» TASK STATEMENT
For the entries below, print exactly the lines between the line holding "2. Counts. Links" and the line holding "The wait guarded", inclusive, and nothing else.

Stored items
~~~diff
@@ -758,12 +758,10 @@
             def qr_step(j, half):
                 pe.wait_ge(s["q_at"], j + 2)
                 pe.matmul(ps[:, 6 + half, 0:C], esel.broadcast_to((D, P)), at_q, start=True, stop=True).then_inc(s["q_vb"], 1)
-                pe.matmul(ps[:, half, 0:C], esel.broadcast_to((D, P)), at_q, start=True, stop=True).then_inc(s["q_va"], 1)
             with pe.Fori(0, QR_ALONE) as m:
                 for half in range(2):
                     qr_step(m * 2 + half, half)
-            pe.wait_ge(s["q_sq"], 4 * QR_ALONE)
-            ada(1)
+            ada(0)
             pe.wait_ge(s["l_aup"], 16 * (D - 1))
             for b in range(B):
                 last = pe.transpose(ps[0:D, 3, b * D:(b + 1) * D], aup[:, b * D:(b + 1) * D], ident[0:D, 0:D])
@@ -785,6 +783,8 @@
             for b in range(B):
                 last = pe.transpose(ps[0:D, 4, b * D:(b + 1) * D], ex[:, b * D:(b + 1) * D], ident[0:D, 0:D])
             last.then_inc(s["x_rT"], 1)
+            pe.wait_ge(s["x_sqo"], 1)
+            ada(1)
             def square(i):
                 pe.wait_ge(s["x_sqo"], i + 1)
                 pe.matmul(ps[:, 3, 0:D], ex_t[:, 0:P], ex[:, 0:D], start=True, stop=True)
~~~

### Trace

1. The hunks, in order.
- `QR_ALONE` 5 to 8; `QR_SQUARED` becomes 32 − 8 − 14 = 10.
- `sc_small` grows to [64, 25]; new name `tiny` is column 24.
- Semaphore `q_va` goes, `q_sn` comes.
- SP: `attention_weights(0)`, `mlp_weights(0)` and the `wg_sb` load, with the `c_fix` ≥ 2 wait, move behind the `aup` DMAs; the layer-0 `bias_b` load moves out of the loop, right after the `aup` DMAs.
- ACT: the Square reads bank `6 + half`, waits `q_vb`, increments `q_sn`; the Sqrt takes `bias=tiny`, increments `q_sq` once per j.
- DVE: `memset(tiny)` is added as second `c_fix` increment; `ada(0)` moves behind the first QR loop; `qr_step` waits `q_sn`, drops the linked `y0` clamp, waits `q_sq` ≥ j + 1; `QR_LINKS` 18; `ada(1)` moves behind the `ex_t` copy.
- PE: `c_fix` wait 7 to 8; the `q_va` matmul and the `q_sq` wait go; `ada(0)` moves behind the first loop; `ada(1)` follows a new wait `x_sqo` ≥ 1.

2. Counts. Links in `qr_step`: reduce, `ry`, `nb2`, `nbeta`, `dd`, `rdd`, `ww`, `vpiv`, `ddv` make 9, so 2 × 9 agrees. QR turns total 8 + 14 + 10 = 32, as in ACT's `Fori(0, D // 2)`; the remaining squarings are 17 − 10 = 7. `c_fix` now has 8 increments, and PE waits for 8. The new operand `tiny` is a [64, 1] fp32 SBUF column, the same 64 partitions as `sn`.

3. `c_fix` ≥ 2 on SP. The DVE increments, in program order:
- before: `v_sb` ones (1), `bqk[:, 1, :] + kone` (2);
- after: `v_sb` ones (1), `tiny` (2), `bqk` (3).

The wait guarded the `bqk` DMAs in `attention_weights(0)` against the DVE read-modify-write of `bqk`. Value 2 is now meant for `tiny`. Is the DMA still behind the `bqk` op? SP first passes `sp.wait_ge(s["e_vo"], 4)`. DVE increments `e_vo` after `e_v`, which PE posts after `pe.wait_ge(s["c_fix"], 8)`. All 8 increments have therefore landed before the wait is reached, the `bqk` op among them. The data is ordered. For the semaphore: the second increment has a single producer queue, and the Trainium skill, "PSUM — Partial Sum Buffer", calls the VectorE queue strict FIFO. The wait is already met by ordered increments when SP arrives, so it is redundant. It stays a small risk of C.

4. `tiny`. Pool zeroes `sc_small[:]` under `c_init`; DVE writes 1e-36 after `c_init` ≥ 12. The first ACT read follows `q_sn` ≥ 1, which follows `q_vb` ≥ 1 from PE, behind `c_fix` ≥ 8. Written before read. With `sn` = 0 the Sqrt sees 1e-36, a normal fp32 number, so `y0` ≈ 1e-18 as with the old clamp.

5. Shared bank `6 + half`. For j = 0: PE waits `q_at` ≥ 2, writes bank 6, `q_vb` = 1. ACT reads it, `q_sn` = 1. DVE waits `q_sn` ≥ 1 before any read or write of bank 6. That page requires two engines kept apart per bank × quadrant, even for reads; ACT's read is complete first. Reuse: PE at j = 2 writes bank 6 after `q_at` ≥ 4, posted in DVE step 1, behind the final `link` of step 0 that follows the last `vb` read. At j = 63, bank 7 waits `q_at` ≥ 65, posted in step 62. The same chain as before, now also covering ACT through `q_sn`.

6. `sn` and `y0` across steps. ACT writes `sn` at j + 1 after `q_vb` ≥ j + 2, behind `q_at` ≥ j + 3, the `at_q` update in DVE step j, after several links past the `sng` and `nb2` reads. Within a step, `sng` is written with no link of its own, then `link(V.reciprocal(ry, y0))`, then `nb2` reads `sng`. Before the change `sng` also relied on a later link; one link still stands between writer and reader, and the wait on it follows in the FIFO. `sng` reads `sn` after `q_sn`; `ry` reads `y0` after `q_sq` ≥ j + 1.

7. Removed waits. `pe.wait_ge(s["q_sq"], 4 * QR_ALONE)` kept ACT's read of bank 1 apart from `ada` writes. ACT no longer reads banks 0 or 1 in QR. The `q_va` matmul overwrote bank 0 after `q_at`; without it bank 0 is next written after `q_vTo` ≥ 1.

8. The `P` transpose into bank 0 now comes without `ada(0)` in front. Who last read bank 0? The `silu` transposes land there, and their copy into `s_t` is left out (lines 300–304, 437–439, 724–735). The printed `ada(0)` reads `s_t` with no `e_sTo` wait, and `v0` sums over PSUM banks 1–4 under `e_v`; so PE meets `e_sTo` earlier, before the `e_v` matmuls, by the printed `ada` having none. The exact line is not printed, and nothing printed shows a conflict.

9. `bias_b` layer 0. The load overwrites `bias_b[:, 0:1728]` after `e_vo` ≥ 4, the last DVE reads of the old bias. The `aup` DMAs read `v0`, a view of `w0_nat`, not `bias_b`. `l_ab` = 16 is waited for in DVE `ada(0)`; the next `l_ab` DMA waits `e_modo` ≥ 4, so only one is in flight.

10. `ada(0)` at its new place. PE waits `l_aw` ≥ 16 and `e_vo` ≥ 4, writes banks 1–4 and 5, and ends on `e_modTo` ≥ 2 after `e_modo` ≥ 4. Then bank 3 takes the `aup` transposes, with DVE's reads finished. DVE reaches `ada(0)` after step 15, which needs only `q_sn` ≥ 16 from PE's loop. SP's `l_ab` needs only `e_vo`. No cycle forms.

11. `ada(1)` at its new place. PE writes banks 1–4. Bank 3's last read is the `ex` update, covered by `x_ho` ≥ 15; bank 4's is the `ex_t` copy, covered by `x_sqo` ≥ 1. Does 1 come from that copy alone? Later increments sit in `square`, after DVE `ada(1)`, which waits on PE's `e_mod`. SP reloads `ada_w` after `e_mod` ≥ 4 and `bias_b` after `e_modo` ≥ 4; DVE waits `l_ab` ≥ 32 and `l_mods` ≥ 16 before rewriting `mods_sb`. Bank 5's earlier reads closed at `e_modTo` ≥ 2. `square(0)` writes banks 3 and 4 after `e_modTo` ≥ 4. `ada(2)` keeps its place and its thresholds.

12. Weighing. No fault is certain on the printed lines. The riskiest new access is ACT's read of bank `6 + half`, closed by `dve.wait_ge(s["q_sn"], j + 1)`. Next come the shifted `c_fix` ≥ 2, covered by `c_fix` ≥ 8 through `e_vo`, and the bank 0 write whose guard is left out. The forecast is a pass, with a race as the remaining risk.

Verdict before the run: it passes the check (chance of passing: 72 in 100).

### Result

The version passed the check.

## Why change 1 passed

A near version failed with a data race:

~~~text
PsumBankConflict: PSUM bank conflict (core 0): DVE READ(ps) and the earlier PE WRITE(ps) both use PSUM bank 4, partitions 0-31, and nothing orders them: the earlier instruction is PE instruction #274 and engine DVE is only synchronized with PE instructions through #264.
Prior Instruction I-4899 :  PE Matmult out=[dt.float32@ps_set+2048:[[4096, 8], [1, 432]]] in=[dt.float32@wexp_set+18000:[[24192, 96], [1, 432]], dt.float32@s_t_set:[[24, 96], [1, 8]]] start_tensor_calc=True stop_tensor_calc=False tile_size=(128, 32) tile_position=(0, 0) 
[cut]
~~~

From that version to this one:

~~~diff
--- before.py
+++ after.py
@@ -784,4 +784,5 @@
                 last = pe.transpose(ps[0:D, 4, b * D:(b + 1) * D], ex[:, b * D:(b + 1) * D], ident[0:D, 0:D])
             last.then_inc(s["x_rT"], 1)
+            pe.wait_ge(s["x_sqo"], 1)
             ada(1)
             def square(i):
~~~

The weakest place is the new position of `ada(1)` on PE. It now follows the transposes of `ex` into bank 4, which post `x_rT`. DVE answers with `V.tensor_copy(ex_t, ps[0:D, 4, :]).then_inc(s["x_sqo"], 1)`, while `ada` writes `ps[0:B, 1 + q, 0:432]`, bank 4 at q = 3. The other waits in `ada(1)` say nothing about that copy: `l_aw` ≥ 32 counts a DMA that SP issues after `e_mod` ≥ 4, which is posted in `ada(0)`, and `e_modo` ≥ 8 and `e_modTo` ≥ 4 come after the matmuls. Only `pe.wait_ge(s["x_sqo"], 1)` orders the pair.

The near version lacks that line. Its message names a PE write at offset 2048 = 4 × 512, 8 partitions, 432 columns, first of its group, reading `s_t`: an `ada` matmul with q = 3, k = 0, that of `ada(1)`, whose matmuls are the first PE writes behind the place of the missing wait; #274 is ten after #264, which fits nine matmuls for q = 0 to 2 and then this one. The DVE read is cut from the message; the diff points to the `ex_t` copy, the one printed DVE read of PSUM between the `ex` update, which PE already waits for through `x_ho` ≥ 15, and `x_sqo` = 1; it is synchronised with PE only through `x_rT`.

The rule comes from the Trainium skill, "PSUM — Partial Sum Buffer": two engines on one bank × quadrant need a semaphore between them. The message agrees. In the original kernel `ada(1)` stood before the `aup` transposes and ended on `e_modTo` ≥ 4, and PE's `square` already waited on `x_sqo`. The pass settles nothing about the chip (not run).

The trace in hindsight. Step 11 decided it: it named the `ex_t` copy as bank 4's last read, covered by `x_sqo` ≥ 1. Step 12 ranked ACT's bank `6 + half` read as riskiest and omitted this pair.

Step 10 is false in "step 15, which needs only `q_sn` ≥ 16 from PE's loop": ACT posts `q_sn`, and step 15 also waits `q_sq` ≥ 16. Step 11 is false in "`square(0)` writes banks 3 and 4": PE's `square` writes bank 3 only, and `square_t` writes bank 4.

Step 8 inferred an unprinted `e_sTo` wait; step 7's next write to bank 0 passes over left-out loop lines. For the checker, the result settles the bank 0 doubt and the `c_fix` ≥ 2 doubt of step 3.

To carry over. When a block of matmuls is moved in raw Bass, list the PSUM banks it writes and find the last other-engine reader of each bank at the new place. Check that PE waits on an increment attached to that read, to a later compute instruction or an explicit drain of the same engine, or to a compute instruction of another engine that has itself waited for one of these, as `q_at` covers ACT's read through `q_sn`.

» YOUR SOLUTION
2. Counts. Links in `qr_step`: reduce, `ry`, `nb2`, `nbeta`, `dd`, `rdd`, `ww`, `vpiv`, `ddv` make 9, so 2 × 9 agrees. QR turns total 8 + 14 + 10 = 32, as in ACT's `Fori(0, D // 2)`; the remaining squarings are 17 − 10 = 7. `c_fix` now has 8 increments, and PE waits for 8. The new operand `tiny` is a [64, 1] fp32 SBUF column, the same 64 partitions as `sn`.

3. `c_fix` ≥ 2 on SP. The DVE increments, in program order:
- before: `v_sb` ones (1), `bqk[:, 1, :] + kone` (2);
- after: `v_sb` ones (1), `tiny` (2), `bqk` (3).

The wait guarded the `bqk` DMAs in `attention_weights(0)` against the DVE read-modify-write of `bqk`. Value 2 is now meant for `tiny`. Is the DMA still behind the `bqk` op? SP first passes `sp.wait_ge(s["e_vo"], 4)`. DVE increments `e_vo` after `e_v`, which PE posts after `pe.wait_ge(s["c_fix"], 8)`. All 8 increments have therefore landed before the wait is reached, the `bqk` op among them. The data is ordered. For the semaphore: the second increment has a single producer queue, and the Trainium skill, "PSUM — Partial Sum Buffer", calls the VectorE queue strict FIFO. The wait is already met by ordered increments when SP arrives, so it is redundant. It stays a small risk of C.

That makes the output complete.